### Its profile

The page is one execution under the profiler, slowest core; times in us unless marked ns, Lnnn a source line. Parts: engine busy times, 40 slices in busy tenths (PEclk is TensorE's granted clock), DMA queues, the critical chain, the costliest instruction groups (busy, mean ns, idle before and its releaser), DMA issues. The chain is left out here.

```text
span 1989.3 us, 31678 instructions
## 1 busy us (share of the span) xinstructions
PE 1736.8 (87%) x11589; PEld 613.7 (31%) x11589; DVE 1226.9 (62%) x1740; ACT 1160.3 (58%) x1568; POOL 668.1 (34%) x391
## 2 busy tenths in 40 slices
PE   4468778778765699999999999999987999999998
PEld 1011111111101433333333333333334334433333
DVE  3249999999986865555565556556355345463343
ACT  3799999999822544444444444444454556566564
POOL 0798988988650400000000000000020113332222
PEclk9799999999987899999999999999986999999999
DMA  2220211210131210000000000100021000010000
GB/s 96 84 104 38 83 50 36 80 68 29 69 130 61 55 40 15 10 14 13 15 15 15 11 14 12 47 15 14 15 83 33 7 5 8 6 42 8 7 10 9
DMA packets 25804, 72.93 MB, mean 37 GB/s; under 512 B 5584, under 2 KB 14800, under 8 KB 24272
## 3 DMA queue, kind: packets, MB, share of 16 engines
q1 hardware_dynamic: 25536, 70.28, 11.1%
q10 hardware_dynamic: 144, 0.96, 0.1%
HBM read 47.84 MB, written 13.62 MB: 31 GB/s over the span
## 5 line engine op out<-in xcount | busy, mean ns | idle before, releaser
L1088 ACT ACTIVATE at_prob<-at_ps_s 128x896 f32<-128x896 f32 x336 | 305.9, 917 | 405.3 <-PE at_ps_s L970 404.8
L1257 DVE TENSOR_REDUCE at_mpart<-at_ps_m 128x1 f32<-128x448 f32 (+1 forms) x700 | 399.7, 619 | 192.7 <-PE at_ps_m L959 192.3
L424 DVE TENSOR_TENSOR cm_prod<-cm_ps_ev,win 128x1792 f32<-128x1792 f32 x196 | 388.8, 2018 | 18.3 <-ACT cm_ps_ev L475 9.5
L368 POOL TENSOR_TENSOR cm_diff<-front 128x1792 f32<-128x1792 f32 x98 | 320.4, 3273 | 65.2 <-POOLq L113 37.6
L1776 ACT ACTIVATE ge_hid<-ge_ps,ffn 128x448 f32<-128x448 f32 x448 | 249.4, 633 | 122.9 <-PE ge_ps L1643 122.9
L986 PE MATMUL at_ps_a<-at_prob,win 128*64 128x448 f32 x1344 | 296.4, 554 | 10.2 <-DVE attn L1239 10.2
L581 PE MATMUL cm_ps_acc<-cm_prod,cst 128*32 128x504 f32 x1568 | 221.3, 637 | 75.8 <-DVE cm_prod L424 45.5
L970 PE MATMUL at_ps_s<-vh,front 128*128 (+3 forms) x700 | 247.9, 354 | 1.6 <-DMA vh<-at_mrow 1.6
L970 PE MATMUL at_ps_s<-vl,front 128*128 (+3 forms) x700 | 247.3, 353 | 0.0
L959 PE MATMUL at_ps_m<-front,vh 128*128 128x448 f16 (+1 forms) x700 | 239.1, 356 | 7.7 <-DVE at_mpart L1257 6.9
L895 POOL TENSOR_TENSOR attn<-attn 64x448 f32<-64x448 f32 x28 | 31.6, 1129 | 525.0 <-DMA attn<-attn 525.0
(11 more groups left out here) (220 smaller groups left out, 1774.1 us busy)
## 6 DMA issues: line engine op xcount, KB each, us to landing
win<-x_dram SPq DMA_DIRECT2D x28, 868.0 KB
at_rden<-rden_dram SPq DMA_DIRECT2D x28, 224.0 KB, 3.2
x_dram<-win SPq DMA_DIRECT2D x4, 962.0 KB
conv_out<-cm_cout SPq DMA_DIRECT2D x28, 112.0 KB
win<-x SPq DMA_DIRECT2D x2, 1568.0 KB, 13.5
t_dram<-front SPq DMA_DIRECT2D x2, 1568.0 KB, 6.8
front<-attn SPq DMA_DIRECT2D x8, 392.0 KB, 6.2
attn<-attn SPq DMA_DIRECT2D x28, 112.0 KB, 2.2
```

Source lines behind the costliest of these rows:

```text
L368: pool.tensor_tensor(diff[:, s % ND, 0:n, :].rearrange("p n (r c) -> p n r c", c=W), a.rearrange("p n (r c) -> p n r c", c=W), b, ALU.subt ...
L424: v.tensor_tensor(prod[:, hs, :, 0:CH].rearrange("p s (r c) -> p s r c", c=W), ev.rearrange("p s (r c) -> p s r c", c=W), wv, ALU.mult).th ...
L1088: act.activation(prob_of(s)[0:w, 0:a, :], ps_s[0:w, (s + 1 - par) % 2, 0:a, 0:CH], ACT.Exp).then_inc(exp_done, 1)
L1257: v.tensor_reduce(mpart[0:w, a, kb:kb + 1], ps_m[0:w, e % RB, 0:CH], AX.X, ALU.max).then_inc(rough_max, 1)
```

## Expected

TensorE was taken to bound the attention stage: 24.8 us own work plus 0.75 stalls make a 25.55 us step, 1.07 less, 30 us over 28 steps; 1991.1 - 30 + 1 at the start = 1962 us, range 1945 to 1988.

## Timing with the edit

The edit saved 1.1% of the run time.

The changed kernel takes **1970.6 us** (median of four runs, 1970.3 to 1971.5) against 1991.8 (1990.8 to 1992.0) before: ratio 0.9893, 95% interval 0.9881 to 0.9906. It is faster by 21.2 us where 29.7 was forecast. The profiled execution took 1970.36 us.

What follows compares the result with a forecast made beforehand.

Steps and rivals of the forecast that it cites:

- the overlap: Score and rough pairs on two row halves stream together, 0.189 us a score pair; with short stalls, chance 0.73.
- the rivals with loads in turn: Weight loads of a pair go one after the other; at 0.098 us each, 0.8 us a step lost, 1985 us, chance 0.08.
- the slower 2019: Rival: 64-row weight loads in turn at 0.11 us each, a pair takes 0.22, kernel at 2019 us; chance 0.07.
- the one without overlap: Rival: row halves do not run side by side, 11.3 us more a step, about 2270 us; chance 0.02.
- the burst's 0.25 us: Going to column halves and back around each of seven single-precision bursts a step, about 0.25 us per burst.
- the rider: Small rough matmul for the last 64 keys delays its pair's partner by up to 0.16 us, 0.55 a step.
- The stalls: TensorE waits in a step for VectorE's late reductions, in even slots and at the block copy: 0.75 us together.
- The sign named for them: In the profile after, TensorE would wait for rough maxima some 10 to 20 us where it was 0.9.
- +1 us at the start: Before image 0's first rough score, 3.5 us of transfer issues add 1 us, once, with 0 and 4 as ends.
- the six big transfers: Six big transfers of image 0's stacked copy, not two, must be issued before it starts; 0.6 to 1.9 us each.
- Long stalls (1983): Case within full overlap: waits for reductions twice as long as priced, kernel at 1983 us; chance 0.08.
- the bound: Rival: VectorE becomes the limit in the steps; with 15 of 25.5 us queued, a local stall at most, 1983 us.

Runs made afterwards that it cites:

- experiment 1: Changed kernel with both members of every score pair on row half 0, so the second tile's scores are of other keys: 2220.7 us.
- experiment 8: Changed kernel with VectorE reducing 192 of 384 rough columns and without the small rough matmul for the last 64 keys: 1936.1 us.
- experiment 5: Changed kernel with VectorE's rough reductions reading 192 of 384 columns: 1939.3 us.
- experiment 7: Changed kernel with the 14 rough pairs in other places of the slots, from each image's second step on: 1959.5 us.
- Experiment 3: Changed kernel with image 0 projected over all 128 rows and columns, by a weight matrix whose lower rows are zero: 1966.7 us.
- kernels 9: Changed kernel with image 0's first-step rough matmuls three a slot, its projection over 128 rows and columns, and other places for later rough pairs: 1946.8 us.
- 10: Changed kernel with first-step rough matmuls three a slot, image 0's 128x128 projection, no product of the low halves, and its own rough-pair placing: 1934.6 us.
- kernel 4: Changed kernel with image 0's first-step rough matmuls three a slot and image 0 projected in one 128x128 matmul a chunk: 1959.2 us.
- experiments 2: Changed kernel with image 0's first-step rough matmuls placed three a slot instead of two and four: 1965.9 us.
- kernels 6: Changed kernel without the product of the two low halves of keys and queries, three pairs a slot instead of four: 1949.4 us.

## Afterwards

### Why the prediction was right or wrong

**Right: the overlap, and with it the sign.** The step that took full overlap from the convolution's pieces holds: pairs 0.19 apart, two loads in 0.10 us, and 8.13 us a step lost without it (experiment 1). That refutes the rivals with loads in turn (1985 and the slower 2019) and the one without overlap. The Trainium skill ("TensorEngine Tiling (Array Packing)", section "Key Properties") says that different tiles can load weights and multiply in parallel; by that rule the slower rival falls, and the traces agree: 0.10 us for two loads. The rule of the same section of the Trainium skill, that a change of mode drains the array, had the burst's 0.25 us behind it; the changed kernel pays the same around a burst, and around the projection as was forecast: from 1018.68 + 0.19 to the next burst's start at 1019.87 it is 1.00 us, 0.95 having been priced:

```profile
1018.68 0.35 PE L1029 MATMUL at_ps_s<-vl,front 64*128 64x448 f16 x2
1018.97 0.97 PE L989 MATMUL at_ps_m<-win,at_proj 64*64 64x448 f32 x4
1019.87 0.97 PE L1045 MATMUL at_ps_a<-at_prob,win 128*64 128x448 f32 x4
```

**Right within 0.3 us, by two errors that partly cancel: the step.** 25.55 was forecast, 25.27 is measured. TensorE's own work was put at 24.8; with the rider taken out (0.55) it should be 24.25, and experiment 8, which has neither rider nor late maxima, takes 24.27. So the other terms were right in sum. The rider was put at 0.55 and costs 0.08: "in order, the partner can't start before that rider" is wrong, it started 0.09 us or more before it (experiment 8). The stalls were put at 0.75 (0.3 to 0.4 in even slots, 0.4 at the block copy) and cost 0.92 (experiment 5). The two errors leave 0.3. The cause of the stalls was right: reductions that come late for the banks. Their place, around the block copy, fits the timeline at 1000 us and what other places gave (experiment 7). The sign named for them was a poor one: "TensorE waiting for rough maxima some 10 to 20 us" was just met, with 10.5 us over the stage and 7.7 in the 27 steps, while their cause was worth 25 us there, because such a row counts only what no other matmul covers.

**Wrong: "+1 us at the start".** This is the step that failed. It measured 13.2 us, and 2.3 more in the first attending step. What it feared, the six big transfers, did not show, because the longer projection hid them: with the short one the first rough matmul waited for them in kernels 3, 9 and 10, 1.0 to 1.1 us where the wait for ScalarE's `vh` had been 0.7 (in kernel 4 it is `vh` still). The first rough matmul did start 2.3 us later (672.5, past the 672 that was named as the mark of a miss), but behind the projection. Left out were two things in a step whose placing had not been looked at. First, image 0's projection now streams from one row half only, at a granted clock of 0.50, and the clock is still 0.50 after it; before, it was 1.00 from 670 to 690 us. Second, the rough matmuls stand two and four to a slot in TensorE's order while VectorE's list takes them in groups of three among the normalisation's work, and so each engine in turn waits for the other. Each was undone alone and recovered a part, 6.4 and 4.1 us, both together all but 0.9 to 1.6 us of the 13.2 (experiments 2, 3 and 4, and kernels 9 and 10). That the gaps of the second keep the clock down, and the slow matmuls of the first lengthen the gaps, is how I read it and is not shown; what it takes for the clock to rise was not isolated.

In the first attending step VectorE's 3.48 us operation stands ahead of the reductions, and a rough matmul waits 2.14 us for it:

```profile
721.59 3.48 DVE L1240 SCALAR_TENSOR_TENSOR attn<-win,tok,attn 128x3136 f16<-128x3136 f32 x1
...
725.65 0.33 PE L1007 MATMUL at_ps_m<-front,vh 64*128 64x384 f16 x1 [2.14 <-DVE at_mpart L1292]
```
####
WHAT YOU ARE ASKED TO DO: Please go through the listing and return each line that has "issues" in it.

EXERCISE RESPONSE:
The page is one execution under the profiler, slowest core; times in us unless marked ns, Lnnn a source line. Parts: engine busy times, 40 slices in busy tenths (PEclk is TensorE's granted clock), DMA queues, the critical chain, the costliest instruction groups (busy, mean ns, idle before and its releaser), DMA issues. The chain is left out here.
## 6 DMA issues: line engine op xcount, KB each, us to landing
- +1 us at the start: Before image 0's first rough score, 3.5 us of transfer issues add 1 us, once, with 0 and 4 as ends.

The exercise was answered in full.